**Work instructions:** Pick the lines holding the string "packets" out of the records and copy them.

>>>>>

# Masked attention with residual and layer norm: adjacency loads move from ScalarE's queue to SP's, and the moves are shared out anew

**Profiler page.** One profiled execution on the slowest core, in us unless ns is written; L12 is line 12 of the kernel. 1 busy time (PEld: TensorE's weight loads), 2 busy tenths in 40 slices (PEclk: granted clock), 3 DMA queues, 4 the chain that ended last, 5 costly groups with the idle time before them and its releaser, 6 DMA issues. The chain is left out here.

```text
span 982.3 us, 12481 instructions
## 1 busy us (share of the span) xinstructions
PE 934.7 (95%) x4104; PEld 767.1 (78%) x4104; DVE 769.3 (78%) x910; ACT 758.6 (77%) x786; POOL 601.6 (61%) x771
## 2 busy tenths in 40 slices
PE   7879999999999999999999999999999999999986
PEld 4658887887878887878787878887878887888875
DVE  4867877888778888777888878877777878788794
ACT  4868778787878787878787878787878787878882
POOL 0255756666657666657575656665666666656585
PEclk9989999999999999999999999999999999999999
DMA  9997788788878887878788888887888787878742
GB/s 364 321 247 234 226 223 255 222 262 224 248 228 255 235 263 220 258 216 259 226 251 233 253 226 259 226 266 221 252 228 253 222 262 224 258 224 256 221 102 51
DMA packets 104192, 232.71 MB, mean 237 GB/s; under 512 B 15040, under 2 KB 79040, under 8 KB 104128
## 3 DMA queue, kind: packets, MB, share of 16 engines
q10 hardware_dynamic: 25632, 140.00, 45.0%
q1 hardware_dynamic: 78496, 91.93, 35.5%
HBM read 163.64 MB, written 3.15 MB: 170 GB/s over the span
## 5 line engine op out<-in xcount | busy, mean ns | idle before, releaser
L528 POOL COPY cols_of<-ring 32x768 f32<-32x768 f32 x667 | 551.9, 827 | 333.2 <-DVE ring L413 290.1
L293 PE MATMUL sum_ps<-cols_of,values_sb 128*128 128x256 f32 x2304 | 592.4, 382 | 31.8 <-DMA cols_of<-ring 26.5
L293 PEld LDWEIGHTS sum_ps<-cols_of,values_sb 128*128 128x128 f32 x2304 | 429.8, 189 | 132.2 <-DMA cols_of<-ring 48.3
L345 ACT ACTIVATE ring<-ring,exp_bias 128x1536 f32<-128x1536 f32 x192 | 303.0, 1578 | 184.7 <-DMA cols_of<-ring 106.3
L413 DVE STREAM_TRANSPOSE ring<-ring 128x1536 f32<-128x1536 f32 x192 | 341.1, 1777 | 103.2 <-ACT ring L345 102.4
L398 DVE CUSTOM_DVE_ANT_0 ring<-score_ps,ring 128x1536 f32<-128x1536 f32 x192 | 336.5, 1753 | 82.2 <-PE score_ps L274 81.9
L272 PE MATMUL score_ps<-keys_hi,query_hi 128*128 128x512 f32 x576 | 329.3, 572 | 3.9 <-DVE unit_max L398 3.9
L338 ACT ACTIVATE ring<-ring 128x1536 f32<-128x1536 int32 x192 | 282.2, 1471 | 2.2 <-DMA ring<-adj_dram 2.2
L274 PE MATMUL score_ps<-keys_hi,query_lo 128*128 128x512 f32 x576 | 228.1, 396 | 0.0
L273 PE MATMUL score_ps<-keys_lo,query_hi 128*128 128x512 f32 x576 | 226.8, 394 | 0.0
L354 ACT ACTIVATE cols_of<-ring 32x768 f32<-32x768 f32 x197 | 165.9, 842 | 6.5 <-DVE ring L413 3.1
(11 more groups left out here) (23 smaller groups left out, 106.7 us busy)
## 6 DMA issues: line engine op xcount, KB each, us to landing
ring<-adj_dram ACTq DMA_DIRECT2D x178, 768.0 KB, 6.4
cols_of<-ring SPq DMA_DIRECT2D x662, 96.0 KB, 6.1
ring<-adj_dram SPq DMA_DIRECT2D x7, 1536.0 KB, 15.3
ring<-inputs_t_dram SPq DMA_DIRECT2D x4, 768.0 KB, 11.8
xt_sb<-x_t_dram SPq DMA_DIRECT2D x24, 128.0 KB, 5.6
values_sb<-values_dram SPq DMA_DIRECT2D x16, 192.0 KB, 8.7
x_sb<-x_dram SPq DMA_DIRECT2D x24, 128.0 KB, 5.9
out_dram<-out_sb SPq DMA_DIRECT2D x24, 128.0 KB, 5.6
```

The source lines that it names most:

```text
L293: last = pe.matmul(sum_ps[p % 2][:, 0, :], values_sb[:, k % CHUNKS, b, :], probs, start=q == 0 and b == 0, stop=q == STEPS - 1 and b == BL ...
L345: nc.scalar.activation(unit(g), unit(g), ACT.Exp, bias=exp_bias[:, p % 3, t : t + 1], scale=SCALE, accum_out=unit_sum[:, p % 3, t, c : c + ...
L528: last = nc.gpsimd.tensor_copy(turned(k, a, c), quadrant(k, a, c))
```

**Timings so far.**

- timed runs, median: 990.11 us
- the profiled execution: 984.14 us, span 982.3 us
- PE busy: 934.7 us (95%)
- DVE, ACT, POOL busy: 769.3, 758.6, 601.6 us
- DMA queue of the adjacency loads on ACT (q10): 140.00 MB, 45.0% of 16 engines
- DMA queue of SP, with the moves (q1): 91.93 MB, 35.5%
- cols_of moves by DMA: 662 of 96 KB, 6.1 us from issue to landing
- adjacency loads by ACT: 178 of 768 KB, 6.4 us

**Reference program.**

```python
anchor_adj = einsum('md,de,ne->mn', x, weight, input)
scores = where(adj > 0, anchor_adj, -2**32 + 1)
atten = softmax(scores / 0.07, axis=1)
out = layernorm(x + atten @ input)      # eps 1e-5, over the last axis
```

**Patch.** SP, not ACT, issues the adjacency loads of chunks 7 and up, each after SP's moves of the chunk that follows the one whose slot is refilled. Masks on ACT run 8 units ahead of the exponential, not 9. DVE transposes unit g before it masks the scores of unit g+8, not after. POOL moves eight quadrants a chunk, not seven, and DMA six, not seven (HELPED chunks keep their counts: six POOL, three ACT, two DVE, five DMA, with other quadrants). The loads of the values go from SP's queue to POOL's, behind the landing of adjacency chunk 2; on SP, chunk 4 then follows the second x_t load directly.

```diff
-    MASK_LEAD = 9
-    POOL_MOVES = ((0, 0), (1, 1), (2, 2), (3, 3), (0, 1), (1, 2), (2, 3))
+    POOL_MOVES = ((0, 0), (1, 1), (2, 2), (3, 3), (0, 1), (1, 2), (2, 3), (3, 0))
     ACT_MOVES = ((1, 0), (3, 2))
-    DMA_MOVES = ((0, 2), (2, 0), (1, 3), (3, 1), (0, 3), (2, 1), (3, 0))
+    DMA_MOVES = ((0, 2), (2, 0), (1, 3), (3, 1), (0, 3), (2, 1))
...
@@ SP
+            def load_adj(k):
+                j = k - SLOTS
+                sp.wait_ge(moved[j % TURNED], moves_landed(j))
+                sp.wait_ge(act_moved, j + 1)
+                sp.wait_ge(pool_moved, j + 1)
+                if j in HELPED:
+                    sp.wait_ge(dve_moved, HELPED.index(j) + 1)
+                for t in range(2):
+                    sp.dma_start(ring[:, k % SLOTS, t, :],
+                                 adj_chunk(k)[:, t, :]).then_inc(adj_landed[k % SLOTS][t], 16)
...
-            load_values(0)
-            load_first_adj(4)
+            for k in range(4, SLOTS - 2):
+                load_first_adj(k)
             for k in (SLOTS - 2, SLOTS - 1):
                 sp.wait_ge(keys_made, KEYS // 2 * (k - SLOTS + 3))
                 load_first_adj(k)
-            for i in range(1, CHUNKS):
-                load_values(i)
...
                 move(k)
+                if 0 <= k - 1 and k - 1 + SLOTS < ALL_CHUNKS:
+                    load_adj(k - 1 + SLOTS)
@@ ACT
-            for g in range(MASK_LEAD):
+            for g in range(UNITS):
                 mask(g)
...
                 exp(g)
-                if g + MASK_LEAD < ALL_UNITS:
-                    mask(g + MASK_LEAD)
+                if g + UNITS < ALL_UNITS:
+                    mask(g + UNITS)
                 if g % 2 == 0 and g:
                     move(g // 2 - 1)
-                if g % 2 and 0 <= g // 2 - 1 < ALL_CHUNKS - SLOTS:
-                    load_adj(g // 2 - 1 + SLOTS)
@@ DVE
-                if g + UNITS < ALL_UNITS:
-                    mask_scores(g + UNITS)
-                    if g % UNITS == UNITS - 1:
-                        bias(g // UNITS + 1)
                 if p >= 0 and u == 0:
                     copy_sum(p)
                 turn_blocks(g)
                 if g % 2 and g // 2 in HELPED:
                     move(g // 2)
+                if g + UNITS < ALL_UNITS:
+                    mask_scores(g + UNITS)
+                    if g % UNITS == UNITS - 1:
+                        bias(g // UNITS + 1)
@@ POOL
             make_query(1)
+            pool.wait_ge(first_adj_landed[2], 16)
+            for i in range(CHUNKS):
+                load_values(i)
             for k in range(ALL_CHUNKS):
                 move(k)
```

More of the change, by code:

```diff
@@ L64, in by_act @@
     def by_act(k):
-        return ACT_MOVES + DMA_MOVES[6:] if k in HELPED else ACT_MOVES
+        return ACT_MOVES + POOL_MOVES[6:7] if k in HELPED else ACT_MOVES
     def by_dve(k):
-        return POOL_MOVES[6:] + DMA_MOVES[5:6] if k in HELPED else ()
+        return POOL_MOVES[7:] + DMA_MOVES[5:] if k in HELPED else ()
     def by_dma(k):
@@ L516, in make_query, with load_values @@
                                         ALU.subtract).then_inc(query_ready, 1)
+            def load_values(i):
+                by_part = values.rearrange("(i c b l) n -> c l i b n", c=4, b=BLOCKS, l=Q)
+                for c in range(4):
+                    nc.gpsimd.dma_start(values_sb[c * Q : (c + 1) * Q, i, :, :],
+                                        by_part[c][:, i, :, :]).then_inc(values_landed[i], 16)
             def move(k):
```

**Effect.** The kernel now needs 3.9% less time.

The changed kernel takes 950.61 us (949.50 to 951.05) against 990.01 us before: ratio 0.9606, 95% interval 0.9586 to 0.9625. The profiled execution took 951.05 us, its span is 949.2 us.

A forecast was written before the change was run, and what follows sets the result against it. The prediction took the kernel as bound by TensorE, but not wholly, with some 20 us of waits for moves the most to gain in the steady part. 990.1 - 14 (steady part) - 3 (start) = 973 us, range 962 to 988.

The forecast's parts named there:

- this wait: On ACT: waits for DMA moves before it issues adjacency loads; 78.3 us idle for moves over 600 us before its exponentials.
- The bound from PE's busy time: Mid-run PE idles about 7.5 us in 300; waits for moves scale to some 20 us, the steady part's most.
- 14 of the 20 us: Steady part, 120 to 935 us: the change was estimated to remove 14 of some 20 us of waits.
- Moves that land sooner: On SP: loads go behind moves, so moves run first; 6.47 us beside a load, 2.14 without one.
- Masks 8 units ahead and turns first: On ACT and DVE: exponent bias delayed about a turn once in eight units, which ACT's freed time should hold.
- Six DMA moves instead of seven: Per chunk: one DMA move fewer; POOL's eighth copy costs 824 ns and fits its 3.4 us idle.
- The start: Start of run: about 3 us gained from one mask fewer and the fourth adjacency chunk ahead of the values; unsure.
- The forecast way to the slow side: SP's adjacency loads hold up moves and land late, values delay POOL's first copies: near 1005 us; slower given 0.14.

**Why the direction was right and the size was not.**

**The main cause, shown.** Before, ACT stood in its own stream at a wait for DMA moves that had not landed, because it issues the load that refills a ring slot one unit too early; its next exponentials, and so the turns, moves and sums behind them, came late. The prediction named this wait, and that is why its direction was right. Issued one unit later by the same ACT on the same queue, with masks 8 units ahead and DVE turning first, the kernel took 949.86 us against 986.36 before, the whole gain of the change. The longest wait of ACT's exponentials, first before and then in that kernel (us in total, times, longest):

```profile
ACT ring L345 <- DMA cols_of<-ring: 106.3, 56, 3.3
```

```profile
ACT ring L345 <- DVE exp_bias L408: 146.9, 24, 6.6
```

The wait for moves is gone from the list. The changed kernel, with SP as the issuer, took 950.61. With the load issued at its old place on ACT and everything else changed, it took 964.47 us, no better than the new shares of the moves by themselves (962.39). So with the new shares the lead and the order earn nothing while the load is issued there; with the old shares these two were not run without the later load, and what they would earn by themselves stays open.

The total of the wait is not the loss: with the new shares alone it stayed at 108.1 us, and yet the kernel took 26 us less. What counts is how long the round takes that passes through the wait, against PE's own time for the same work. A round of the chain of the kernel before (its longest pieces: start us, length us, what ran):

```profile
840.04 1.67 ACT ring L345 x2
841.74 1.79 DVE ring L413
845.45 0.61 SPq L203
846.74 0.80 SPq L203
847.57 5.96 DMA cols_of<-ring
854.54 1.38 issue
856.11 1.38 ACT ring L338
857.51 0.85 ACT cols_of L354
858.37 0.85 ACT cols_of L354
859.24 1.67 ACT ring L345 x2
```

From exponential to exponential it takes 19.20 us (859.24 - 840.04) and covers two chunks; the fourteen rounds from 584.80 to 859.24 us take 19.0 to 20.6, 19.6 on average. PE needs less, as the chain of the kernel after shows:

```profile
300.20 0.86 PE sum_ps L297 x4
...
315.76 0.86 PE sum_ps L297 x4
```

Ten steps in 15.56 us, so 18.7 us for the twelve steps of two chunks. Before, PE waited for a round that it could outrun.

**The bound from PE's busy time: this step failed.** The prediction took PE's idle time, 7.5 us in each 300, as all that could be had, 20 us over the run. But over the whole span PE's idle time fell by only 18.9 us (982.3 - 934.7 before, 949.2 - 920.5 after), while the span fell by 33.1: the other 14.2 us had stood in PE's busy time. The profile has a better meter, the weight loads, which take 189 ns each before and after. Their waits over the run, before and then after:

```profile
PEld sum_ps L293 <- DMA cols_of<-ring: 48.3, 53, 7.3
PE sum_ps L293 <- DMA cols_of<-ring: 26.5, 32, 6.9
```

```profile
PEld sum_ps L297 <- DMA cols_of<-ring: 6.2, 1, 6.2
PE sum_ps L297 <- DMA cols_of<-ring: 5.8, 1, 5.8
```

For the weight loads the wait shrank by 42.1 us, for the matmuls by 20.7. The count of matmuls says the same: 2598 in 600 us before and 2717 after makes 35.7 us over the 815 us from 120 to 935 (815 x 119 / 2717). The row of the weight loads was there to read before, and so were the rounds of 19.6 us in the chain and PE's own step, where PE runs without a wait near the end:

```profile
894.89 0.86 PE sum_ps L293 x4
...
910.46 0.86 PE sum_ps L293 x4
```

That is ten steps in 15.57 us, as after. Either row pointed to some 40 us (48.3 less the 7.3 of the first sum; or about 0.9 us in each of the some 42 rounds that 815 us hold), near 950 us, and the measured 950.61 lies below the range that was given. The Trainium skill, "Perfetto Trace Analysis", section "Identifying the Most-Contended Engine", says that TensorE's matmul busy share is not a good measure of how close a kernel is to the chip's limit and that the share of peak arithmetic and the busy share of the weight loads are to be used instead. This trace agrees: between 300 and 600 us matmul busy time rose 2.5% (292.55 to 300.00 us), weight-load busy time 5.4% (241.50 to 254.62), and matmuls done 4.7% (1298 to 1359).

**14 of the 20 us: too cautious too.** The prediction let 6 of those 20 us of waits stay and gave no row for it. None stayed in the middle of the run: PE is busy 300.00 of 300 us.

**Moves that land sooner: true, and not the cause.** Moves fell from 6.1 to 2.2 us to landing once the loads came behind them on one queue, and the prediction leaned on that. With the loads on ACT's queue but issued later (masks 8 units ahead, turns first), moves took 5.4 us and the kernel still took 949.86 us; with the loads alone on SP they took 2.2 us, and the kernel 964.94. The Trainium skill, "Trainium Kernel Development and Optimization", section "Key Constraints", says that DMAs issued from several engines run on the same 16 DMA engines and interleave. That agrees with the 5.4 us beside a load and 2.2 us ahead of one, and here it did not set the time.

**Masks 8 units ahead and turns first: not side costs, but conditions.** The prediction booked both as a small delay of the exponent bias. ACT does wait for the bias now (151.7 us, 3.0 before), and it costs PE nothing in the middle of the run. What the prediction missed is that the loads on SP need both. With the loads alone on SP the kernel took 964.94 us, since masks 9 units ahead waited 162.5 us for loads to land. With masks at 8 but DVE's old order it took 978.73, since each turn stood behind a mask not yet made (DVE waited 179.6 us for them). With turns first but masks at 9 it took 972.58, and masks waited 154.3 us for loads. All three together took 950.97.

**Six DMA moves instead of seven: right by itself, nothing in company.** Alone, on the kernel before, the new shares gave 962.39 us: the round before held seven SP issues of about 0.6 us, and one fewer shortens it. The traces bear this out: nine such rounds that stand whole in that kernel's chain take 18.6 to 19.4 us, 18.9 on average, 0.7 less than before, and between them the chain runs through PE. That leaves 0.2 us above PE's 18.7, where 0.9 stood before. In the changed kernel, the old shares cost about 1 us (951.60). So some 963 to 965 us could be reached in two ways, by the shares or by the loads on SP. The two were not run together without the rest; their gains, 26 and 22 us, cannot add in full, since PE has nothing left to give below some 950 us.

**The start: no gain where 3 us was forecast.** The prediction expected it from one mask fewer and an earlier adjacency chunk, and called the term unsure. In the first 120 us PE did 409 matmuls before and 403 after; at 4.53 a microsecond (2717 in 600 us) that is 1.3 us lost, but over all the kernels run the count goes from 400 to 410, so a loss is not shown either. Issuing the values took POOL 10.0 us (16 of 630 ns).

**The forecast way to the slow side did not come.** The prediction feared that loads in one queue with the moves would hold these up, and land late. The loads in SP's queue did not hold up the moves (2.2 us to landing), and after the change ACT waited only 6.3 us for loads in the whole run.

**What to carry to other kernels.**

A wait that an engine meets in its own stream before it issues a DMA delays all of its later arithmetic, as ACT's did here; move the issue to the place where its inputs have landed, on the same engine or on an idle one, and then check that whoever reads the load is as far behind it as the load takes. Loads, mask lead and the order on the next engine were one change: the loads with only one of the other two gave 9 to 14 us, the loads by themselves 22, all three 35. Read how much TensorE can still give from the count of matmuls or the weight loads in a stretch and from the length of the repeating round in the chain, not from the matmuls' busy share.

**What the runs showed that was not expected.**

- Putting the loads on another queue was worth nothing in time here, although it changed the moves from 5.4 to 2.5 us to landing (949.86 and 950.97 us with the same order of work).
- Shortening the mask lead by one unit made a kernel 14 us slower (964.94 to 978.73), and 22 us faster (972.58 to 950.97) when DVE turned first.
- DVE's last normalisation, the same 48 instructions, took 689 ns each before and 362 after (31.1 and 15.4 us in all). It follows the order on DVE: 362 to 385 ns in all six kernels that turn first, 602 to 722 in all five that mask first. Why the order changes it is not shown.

<<<<<

**The answer:**
DMA packets 104192, 232.71 MB, mean 237 GB/s; under 512 B 15040, under 2 KB 79040, under 8 KB 104128
## 3 DMA queue, kind: packets, MB, share of 16 engines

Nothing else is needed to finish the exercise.